Statt dessen „One World - One Love - One Land - One Nation“ -Gesänge, die das Publikum dankbar zur jubelnden Verbrüderung mit den Akteuren nutzt. Auch ein Teil jenes „positiven“ Rassismus, der so gern an dem Glauben festhält, Schwarze seien die besseren Menschen, weil Tänzer und Rhythmiker.

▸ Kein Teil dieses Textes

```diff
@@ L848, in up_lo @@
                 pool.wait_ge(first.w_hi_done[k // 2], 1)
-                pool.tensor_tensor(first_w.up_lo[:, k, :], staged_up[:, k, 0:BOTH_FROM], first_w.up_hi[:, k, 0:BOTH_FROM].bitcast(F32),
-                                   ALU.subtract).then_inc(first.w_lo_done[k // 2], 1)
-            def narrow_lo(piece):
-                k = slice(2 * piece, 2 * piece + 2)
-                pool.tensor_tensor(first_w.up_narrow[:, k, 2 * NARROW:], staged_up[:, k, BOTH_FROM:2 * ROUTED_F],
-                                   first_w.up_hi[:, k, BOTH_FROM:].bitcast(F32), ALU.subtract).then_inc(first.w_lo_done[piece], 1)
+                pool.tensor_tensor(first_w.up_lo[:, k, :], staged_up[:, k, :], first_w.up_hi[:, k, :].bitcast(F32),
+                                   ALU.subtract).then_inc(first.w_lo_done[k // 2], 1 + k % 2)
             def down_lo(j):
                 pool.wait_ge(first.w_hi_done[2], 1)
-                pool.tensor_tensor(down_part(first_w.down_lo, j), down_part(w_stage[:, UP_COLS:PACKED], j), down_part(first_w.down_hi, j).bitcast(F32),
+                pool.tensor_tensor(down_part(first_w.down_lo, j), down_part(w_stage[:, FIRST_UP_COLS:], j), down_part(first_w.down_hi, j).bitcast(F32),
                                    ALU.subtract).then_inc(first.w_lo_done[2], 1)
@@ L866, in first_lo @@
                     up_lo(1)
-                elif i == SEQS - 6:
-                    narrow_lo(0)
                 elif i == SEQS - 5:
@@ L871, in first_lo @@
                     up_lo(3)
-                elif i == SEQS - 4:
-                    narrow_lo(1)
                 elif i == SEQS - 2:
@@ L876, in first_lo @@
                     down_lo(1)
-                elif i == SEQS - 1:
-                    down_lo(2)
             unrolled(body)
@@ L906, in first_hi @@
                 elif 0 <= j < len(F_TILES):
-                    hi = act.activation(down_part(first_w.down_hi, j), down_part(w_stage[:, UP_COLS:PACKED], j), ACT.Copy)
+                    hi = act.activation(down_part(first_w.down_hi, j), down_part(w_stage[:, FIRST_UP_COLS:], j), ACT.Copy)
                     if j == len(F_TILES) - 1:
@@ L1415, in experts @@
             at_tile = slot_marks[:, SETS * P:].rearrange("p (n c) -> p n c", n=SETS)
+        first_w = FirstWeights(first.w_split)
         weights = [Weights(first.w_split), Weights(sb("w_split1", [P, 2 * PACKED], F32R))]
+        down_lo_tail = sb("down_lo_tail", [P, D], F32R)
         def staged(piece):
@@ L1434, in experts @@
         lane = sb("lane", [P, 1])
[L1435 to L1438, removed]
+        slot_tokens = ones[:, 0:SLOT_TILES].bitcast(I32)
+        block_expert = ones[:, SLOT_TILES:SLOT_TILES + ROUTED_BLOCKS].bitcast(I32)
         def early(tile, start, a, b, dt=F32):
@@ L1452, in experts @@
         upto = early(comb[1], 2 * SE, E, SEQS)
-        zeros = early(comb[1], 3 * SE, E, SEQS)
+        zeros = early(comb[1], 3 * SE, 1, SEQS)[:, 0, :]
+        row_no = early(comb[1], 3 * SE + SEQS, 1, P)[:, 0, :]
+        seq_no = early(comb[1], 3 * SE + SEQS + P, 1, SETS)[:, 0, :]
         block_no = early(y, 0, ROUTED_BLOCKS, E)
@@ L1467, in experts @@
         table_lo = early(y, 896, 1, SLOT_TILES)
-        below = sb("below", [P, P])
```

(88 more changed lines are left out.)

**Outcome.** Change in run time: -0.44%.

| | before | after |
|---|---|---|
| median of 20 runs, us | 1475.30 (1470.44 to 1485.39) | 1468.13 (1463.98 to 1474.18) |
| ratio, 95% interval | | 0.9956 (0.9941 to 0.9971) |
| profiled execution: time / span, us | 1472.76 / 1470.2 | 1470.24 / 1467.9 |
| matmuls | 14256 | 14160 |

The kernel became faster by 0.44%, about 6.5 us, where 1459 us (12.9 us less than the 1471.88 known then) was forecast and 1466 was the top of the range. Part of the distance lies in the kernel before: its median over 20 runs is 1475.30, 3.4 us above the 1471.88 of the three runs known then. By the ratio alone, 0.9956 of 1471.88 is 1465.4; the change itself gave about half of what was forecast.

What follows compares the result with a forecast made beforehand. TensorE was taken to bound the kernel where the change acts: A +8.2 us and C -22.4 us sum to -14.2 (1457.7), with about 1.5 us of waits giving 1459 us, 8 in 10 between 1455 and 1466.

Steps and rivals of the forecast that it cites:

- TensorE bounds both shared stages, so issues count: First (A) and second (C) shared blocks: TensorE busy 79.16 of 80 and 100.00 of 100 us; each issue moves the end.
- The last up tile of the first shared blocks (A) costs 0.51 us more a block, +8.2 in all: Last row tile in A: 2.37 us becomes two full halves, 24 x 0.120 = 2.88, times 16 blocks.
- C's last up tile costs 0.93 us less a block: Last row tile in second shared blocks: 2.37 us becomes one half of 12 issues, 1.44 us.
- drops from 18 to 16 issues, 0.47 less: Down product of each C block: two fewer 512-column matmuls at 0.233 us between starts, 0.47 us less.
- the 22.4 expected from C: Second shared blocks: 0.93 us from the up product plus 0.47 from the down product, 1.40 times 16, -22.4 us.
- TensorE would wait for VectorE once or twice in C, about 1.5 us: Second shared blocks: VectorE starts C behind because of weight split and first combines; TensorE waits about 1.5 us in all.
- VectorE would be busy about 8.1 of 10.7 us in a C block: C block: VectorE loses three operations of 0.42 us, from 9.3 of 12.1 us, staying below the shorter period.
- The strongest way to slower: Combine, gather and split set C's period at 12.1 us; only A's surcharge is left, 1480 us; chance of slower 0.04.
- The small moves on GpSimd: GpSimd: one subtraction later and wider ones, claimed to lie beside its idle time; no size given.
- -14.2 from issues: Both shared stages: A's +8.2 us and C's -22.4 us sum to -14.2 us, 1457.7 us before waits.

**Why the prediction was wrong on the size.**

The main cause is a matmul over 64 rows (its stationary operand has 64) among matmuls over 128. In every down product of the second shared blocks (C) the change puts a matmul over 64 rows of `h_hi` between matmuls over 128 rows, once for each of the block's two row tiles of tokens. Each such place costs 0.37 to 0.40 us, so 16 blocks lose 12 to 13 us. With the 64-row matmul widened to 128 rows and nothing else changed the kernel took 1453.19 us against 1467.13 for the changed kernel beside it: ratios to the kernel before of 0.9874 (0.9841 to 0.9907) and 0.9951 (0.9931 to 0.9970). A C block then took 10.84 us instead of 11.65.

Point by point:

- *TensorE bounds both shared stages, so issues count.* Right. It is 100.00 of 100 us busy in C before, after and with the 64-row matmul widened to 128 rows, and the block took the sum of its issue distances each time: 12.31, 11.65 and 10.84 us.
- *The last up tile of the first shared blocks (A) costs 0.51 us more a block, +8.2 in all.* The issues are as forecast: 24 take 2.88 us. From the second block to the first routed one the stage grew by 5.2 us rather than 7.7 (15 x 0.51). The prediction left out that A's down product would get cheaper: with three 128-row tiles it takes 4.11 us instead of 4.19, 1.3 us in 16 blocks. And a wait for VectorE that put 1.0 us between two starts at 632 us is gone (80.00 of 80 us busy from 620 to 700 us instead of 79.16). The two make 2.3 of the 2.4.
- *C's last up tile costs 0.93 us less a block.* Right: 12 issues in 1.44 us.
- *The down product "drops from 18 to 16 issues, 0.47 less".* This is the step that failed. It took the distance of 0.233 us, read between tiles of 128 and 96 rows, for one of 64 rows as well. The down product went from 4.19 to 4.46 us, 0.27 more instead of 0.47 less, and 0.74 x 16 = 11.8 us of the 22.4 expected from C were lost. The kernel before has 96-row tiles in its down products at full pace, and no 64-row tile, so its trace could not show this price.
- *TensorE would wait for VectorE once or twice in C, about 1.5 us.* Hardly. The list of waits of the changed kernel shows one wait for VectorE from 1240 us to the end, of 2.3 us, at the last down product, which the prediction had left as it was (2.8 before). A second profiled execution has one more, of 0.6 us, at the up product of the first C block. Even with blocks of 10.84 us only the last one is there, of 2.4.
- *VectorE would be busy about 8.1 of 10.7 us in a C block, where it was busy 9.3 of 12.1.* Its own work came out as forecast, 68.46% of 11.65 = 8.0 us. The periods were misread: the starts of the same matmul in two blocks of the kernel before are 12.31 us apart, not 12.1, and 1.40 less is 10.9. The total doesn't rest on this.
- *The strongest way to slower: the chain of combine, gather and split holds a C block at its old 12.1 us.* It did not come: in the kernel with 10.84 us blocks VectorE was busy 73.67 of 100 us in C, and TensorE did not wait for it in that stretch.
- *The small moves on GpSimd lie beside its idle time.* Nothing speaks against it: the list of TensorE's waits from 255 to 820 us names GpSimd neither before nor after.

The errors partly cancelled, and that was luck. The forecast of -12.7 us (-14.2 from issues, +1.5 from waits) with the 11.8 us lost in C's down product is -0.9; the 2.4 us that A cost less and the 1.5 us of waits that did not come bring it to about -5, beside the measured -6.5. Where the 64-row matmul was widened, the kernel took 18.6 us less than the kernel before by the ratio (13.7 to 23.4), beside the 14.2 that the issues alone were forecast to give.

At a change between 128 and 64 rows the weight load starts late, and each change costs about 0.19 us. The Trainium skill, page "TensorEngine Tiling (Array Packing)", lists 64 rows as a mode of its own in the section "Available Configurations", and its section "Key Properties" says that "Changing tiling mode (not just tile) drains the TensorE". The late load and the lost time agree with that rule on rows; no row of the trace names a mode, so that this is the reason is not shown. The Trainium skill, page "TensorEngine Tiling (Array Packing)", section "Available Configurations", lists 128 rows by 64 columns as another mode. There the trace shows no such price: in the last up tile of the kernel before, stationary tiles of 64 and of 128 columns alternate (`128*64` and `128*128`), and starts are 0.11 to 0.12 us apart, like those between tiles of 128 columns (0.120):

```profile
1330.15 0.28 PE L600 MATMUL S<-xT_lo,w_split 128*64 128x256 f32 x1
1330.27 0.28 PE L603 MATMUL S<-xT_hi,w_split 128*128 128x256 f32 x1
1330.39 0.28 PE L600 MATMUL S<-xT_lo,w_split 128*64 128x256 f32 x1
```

Statt Fight The Power heißt es bei den Nevilles With God On Our Side oder, mit hochgereckter Faust: Free South Africa. Vielleicht ist es mit der Musik aus New Orleans genauso wie mit der Stadt - schaut man sie sich selber an, erscheinen einem alle Geschichten darüber als geschönte Märchen.